Çocuklara kötü davranmanın çocuklardaki fiziksel, psikolojik ve davranışsal zararları çok sayıda araştırma ile kanıtlanmıştır. • Çocuğunuz yanlış bir şey yaptığında bunu ona bildirmeniz gerekir ama bu acı vermek yoluyla yapılmamalıdır. Çocuk kaç yaşında olursa olsun, her türlü fiziksel cezalandırma ya da bağırmaktan kaçınılmalıdır, çünkü bunlar fayda yerine zarar verir. • Çocuğa fiziksel ceza uygulandığında etkisinin hemen görülmesi ve problemin hallolmuş gibi gözükmesine rağmen, aslında tam tersi sonuçlar doğurur.
Fiziksel ceza gören ileride çocukların ciddi uyum ve öğrenim sorunları yaşamaya başladıkları, ayrıca bu çocuklarda akranlarıyla problemler, akademik başarısızlık, ağır depresyon, madde bağımlılığı ve suça yatkınlık da görüldüğü belirtilmektedir. • Ebeveynlerden şu cümleyi duymak çoğunlukla mümkün; : “vallahi beni öyle çok kızdırdı ki poposuna şöyle bir tane indiriverdim”... veya “efendim bir yaramazlık yaptığı zaman, özellikle kendisine zarar verecek bir davranışta bulunduğu zaman bunun zararlı olduğunu anlatmak için şöyle eline bir iki kez vuruyorum ama acıtmadan”
Çocuklarımıza bu hayatta öğretmek istediğimiz şeylerden biri öfke dürtülerimizi nasıl kontrol etmemiz gerektiği olmalıdır. Çocuklarımıza bu davranışla öğrettiğimiz tek şey vurmanın kabul edilebilir bir davranış olduğudur. • Psikolojik anlamda düşünüldüğünde dayağın hafifi ağırı olmaz. Fiziksel olarak da durum farklı değil. “Hafif dayak” yöntemi kullanılmaya devam edildiğinde artık çocuk sözel olarak kontrol edilemediği için gittikçe ağırlaşmaya başlayabilir. Hangi noktada artık elin ayarının kaçtığını anne baba kendisinin fark etmesi bile zor.
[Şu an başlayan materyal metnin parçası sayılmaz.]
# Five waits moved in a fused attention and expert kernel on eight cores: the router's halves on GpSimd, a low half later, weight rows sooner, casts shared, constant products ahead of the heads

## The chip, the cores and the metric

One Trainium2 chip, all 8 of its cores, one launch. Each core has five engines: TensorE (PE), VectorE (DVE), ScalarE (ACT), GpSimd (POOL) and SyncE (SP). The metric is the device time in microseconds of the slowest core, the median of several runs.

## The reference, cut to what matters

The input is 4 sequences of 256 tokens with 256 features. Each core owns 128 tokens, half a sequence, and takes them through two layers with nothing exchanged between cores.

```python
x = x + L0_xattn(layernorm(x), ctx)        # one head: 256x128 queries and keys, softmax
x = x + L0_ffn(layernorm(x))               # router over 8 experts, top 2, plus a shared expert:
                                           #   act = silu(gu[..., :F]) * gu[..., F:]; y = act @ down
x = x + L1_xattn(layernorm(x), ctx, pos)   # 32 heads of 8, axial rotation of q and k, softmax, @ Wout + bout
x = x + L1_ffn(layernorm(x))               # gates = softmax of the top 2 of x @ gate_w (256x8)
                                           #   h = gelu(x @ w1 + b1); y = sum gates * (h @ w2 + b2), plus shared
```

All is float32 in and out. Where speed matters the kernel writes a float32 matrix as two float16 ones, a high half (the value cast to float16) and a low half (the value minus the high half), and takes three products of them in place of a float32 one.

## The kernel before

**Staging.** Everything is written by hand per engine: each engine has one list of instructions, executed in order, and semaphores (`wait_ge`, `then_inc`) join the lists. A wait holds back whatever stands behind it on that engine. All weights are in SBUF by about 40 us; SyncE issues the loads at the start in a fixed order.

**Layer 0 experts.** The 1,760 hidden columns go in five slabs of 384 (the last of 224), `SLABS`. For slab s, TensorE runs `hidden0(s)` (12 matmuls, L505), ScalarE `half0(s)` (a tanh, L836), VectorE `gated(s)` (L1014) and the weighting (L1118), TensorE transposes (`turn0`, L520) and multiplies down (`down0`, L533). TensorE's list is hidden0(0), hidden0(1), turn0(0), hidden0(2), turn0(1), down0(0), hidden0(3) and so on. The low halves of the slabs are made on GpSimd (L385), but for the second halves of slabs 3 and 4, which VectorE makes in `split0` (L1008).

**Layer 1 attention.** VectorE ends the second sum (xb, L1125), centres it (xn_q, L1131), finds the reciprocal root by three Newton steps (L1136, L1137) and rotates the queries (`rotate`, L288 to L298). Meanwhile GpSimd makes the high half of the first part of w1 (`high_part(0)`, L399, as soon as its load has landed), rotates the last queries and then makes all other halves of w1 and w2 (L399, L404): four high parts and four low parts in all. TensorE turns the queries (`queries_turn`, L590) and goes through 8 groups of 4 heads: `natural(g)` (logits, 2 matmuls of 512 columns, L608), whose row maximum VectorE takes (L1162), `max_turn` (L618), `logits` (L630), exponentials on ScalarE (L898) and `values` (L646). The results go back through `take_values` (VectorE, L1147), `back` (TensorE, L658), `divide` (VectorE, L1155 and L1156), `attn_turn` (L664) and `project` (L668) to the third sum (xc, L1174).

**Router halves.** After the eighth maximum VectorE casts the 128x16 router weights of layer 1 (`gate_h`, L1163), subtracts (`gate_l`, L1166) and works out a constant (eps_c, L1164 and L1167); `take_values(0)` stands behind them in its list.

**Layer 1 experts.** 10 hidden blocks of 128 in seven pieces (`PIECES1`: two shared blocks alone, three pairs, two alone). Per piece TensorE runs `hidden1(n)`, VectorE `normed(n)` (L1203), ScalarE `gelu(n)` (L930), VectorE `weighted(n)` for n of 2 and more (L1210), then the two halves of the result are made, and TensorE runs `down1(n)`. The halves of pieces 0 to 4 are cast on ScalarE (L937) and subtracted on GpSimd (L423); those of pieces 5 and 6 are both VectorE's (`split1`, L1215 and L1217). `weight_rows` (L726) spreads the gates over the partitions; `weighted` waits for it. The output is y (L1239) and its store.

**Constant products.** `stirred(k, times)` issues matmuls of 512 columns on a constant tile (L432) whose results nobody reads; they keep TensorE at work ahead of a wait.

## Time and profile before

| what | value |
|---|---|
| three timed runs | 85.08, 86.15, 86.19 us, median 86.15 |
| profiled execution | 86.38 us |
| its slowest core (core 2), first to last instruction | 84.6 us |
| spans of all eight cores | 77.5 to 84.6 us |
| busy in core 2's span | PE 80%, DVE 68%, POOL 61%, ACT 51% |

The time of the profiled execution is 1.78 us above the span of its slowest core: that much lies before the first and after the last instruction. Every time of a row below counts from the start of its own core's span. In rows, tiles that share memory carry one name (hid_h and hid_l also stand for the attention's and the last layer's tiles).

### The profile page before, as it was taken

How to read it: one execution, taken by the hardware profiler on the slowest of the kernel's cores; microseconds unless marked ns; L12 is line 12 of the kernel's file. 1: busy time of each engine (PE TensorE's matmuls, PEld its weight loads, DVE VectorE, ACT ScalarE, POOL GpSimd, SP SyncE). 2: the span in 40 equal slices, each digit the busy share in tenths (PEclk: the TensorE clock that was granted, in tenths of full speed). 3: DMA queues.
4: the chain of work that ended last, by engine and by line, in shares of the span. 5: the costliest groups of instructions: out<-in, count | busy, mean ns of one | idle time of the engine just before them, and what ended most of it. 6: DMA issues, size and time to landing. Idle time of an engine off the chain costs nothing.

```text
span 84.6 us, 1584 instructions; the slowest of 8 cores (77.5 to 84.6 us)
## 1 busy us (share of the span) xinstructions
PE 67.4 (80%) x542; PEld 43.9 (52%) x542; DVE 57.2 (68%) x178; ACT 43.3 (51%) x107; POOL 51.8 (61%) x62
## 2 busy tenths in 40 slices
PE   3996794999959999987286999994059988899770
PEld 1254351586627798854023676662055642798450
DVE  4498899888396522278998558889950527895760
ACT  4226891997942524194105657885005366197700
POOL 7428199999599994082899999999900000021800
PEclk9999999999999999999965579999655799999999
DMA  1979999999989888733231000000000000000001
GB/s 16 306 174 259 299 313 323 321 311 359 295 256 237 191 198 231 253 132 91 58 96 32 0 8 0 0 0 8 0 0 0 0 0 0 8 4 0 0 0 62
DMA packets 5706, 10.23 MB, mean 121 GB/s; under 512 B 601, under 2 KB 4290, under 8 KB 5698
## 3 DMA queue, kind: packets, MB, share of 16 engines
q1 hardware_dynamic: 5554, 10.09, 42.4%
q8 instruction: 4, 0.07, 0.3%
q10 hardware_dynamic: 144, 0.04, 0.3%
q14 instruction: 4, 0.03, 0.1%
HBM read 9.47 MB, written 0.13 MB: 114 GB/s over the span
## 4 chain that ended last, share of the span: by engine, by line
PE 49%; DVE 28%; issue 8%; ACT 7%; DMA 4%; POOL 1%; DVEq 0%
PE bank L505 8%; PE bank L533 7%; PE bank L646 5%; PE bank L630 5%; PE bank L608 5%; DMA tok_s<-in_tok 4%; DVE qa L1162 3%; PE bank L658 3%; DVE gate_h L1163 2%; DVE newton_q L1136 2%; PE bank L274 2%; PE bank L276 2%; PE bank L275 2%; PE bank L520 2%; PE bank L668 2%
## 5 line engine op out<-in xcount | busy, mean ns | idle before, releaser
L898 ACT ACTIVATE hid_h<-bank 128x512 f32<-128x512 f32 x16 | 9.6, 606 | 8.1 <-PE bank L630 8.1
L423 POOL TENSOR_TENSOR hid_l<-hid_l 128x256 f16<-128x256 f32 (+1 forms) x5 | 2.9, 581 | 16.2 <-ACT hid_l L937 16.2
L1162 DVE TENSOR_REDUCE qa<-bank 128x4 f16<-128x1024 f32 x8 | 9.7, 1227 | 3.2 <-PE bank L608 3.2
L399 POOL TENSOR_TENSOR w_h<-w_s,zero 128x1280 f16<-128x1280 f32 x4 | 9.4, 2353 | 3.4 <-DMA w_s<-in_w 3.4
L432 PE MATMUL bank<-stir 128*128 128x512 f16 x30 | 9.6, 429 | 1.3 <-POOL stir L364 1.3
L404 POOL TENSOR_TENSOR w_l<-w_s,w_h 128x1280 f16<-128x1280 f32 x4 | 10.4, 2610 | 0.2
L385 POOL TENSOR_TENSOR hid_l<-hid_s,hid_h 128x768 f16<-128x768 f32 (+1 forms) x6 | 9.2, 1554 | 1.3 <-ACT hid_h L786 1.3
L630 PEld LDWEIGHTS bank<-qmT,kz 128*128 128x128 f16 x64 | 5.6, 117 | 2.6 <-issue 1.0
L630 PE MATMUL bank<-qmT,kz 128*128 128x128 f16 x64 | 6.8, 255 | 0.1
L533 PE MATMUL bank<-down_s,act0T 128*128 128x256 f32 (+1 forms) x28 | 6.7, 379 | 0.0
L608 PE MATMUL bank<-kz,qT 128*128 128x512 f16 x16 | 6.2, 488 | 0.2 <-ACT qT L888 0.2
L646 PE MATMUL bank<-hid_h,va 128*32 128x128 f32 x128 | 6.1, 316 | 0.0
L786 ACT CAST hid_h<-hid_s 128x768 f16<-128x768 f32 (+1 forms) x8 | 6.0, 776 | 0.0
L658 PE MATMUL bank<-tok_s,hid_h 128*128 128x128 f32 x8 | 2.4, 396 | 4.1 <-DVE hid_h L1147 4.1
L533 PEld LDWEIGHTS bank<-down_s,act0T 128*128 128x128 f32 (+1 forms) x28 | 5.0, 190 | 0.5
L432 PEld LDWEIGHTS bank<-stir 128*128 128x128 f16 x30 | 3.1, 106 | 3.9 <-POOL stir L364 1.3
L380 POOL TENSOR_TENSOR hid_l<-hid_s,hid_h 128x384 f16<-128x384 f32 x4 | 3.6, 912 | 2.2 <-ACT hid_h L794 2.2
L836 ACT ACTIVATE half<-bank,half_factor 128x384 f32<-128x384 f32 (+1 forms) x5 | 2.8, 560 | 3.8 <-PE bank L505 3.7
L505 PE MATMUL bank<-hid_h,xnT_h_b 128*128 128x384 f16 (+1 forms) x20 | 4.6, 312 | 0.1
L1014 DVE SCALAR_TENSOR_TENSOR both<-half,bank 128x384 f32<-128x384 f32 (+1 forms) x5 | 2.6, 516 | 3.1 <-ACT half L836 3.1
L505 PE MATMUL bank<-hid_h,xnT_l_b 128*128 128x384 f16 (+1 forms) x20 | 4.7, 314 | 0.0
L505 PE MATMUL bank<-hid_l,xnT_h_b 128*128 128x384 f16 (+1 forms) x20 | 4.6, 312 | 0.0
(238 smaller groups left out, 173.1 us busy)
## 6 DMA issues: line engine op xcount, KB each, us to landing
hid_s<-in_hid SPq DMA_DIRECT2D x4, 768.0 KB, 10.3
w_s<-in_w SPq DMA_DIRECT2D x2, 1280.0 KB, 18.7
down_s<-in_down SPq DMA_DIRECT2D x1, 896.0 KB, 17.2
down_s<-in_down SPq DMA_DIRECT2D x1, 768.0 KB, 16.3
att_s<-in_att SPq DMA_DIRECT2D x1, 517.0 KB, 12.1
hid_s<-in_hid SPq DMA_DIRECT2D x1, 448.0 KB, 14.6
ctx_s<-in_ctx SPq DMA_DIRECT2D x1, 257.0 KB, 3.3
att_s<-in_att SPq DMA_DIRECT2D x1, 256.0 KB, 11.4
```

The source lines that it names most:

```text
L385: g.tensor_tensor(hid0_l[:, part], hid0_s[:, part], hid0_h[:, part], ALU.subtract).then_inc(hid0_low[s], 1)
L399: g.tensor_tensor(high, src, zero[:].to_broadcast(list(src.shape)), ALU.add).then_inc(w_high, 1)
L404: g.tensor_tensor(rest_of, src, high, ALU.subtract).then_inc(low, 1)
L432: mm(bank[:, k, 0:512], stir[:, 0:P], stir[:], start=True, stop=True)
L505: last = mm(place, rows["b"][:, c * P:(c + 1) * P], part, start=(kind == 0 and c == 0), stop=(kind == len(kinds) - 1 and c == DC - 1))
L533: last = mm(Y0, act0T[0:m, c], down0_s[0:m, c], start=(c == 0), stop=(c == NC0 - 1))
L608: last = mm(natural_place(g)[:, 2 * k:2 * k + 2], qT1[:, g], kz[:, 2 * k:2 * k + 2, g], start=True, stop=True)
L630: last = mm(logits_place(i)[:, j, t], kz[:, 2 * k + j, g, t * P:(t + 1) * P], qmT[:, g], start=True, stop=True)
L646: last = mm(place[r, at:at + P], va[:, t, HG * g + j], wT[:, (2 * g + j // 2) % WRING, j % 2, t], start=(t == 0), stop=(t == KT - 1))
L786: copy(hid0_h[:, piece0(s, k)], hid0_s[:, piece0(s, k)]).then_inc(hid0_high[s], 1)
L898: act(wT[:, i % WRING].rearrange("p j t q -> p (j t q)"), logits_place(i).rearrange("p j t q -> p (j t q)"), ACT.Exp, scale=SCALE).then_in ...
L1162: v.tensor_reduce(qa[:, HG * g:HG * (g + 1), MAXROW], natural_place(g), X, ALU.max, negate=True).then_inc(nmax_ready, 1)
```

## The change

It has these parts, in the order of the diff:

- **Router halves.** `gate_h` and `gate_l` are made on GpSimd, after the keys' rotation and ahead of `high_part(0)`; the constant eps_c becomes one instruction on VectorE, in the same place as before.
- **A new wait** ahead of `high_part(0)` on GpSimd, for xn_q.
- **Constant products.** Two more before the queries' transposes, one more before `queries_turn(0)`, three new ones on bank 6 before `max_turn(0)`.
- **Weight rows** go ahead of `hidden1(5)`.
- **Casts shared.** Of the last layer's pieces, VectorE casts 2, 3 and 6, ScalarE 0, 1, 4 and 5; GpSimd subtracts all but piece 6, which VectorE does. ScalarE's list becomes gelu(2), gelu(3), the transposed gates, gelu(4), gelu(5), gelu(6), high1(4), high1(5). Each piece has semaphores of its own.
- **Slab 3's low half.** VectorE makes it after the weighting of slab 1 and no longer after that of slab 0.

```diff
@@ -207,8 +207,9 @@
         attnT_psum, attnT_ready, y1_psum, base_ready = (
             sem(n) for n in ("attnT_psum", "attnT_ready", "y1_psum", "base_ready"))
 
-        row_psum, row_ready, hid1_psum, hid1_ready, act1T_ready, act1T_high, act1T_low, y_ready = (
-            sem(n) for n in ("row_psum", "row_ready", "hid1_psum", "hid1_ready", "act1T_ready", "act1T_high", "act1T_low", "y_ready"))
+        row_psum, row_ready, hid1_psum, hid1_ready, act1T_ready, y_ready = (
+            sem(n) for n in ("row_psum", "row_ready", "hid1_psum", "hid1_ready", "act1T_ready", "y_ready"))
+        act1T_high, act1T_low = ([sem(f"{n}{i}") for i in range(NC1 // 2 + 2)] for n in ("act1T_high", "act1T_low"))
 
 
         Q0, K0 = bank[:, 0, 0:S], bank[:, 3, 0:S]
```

Olumlu Disiplin İçin... • Bağırıp çağırmak, azarlamak çocukta utanç suçluluk duygularına yol açar. Bunun yerine davranışı yönlendirmeliyiz. • Davranışlarımızla örnek olmalıyız. • Sorumluluk geliştirilmelidir. • Olumlu davranışlara teşvik edilmelidir. • Kuralları belirginleştirmek, netleştirmek ama tabulaştırmamak gereklidir. Gerektiğinde esnek olmak. • Yanlış davranışlara tehdit, azar ve eleştiri ile yaklaşmamak. • Aile içi tartışmalardan çocuğu uzak tutmak.
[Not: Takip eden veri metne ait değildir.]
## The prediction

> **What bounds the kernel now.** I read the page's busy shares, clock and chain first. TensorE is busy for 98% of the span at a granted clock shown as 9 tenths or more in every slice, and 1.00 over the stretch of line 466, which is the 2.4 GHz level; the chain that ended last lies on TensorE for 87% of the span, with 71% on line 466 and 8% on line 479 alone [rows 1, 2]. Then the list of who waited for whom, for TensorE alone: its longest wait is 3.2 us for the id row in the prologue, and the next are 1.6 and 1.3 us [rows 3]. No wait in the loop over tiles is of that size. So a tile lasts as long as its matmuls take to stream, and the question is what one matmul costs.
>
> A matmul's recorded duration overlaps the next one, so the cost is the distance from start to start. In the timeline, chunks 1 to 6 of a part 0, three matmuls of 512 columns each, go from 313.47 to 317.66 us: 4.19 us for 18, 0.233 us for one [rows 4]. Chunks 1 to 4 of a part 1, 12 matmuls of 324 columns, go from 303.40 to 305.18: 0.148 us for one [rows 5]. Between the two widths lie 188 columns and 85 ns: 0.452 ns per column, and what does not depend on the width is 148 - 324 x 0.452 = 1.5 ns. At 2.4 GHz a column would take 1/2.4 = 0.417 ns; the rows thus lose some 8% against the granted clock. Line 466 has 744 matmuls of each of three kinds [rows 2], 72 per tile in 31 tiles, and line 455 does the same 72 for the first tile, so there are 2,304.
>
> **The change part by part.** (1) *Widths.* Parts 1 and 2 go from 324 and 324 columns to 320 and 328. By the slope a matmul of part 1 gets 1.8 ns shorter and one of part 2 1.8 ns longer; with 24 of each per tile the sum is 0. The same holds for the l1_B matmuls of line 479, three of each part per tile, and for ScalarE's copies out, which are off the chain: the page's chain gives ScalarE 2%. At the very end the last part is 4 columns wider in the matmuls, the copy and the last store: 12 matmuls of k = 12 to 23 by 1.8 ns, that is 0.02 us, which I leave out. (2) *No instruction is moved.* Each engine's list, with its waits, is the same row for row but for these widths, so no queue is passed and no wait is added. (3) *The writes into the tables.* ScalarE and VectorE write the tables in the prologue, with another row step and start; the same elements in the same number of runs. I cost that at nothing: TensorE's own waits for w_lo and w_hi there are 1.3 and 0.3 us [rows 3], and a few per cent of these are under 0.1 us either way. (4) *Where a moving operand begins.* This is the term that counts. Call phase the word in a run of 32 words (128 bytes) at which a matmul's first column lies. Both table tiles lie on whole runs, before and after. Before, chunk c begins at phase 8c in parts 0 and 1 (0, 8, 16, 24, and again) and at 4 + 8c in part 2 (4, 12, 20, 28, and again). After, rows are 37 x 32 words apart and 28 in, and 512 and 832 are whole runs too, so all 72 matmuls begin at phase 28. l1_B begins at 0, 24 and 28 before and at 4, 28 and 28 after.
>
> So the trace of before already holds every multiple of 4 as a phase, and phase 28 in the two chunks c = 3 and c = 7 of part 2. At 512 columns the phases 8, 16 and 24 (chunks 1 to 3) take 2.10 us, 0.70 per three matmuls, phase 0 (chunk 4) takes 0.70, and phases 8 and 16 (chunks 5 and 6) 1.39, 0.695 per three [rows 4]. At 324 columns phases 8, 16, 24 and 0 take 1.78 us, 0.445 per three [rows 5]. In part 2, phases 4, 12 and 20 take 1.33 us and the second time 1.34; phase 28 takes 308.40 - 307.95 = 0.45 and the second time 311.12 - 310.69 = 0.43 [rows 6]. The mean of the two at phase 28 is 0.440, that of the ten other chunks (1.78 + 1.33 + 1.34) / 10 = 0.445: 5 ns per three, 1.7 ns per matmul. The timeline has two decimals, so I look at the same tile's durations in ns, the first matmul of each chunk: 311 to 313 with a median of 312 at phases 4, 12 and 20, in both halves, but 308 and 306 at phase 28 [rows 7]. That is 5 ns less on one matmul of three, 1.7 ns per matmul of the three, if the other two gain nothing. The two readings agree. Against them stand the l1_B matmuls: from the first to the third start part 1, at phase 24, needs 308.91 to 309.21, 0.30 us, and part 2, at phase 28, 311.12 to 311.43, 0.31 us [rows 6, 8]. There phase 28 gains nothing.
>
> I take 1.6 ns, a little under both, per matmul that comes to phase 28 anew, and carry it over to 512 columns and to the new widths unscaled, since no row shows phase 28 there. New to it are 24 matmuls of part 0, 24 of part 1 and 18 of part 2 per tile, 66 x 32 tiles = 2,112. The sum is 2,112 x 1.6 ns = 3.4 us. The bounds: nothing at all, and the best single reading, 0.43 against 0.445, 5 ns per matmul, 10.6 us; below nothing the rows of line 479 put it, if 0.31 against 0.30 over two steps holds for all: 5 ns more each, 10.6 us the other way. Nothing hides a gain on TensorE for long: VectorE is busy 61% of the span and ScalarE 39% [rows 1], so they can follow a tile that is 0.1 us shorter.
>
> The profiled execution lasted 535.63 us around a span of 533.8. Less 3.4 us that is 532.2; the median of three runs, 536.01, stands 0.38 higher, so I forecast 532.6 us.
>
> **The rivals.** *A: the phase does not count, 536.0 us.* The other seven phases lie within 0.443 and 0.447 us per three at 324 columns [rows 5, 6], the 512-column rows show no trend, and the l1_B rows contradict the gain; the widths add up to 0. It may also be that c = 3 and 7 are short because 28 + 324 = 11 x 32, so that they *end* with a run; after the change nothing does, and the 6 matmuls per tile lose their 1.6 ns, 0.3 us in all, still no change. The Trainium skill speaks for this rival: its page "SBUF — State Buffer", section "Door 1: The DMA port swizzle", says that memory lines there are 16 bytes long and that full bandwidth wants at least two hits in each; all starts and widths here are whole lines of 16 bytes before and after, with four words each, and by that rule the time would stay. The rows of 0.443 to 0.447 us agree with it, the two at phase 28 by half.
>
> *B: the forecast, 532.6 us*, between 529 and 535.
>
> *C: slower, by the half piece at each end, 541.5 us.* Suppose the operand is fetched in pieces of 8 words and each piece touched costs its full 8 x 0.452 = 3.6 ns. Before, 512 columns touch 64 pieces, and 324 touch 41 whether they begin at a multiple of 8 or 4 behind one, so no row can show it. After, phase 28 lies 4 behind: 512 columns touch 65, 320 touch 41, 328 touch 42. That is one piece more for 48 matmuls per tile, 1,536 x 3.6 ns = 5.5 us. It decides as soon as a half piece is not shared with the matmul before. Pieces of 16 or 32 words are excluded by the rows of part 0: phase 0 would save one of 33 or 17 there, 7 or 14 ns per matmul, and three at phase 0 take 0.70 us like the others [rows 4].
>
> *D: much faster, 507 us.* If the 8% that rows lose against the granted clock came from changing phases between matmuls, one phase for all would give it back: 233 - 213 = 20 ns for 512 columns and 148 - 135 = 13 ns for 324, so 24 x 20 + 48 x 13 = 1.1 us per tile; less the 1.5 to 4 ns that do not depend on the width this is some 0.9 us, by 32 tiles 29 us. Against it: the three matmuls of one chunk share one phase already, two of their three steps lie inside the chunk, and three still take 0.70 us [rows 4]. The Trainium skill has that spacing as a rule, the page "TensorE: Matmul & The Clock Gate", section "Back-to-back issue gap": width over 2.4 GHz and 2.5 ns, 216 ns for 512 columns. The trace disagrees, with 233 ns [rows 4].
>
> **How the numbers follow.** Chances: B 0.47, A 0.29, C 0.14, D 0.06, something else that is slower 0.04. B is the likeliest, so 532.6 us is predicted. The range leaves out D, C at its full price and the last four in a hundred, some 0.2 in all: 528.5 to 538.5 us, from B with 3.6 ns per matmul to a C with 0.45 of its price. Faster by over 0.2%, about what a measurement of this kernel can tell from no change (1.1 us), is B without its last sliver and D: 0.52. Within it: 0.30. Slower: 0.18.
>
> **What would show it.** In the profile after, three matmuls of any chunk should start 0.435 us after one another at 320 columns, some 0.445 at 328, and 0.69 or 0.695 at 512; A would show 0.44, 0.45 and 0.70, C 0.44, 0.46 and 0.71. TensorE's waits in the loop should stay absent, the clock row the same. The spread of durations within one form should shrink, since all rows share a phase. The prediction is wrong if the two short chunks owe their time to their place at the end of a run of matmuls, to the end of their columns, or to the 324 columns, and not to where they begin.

Merak duygusunu öldürmemek, sorularını doğru şekilde cevaplandırmak. • Yaşına göre, çocuğun bazı kusurları, hataları olabileceğini kabul etmek. • Aşırı koruyucu tutumdan kaçınmak. • Yol gösterici ve öğretici olmak. • Davranışlarının sonuncu yaşamasını sağlayın. • Tehdit ve zorlamaya başvurmayın. • Çocuğunuzu mutlaka dikkatlice dinleyin, çünkü sorun davranışını anlamınız ve bu davranışa müdahale edebilmeniz için ilk önce çocuğunuzu dinlemeniz gerekli.
BENİ DİNLEDİĞİNİZ VE KATILIMIZ İÇİN TEŞEKKÜRLER!!!